Tout d'un coup Hamlet glissant aux lisières entame, guitare en main, sa fameuse tirade «Etre ou ne pas être», et la question devient burlesque, de savoir s'il vaut mieux souffrir ou mourir, ou bien encore dormir. Ophélie aura beau jeu d'interrompre le rêveur. Et reprendra, aussi insolite, la course folle jusqu'à ce moment où le fossoyeur produit une noix de coco en guise de crâne.

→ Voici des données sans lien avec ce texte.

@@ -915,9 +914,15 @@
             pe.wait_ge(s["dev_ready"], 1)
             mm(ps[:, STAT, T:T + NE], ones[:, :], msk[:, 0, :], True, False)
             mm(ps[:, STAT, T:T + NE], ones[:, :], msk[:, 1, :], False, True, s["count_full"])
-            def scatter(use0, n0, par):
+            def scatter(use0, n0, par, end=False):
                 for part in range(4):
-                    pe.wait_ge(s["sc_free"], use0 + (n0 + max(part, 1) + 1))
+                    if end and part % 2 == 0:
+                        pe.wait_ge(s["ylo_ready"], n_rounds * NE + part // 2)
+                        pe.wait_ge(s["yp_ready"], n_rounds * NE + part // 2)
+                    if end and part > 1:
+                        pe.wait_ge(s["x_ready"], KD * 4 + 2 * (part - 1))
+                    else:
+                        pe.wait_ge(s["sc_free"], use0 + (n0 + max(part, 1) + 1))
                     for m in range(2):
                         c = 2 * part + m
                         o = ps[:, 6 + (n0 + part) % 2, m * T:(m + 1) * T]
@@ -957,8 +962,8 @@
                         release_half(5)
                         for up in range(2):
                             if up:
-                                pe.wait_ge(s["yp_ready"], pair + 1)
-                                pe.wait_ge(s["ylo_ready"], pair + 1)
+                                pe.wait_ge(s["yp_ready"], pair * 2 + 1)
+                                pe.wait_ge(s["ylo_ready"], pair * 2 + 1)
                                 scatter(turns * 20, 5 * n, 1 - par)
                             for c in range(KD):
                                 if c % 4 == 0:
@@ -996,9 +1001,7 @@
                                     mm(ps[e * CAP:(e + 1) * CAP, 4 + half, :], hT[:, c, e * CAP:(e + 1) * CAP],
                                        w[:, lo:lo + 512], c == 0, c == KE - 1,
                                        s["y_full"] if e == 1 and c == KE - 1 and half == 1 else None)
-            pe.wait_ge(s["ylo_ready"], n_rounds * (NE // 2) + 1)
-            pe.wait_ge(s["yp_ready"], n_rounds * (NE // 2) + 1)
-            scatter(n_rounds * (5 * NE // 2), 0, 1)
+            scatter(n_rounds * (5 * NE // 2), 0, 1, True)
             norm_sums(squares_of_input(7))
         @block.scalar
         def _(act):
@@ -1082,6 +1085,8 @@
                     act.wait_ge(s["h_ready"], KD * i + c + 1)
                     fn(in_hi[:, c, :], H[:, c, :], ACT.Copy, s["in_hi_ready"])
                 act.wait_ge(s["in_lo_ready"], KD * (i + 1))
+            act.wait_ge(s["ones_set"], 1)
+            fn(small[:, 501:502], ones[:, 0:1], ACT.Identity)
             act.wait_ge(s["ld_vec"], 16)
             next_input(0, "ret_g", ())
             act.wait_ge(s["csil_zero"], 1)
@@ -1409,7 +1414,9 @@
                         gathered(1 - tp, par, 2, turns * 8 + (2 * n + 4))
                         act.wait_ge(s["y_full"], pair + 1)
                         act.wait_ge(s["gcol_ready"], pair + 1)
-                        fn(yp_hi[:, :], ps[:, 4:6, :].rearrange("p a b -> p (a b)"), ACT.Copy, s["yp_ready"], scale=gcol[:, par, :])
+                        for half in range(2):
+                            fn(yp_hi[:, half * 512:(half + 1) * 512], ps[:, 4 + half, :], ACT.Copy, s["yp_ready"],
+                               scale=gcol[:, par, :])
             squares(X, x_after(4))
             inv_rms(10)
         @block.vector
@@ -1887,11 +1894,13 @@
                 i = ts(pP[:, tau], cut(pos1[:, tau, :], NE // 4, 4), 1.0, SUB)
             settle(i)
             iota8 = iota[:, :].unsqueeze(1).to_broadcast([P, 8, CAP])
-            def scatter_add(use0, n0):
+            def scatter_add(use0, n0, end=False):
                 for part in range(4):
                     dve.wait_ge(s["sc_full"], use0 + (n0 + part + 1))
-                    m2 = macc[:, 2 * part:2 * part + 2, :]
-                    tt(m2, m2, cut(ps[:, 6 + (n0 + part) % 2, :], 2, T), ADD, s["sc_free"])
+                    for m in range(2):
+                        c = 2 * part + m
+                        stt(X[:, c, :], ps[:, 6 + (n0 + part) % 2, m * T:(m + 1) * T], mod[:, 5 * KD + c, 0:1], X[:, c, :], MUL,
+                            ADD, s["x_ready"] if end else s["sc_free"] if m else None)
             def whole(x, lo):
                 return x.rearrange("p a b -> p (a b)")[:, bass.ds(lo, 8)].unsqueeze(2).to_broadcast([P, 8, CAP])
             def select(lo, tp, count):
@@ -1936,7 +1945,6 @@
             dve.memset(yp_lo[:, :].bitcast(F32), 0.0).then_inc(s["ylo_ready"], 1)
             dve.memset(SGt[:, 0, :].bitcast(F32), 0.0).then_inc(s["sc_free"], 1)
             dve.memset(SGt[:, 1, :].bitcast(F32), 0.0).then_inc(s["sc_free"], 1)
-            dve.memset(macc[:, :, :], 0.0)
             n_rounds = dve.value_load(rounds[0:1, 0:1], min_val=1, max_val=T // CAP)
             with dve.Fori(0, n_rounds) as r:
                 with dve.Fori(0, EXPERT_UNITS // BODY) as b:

Palabre comique. De l'humour de Shakespeare, le metteur en scène congolais Hugues Serge Limbvani a extrait tout le suc. De la tragédie du prince d'Elseneur, il fait une palabre comique, et pourtant grave, où soudain le fameux poème Souffle, de l'écrivain sénégalais Birago Diop, donne son épaisseur à l'apparition du Spectre : «Ecoute plus souvent les choses que les êtres, la voix du feu s'entend, les morts ne sont pas morts.» Et le mariage forcé de Gertrude avec le père du héros devient «la» question. C'est au nom de la coutume, selon laquelle «le petit frère peut hériter de la femme de son frère à la mort de celui-ci», que la reine n'éprouve guère de scrupule à voir son légitime trucidé.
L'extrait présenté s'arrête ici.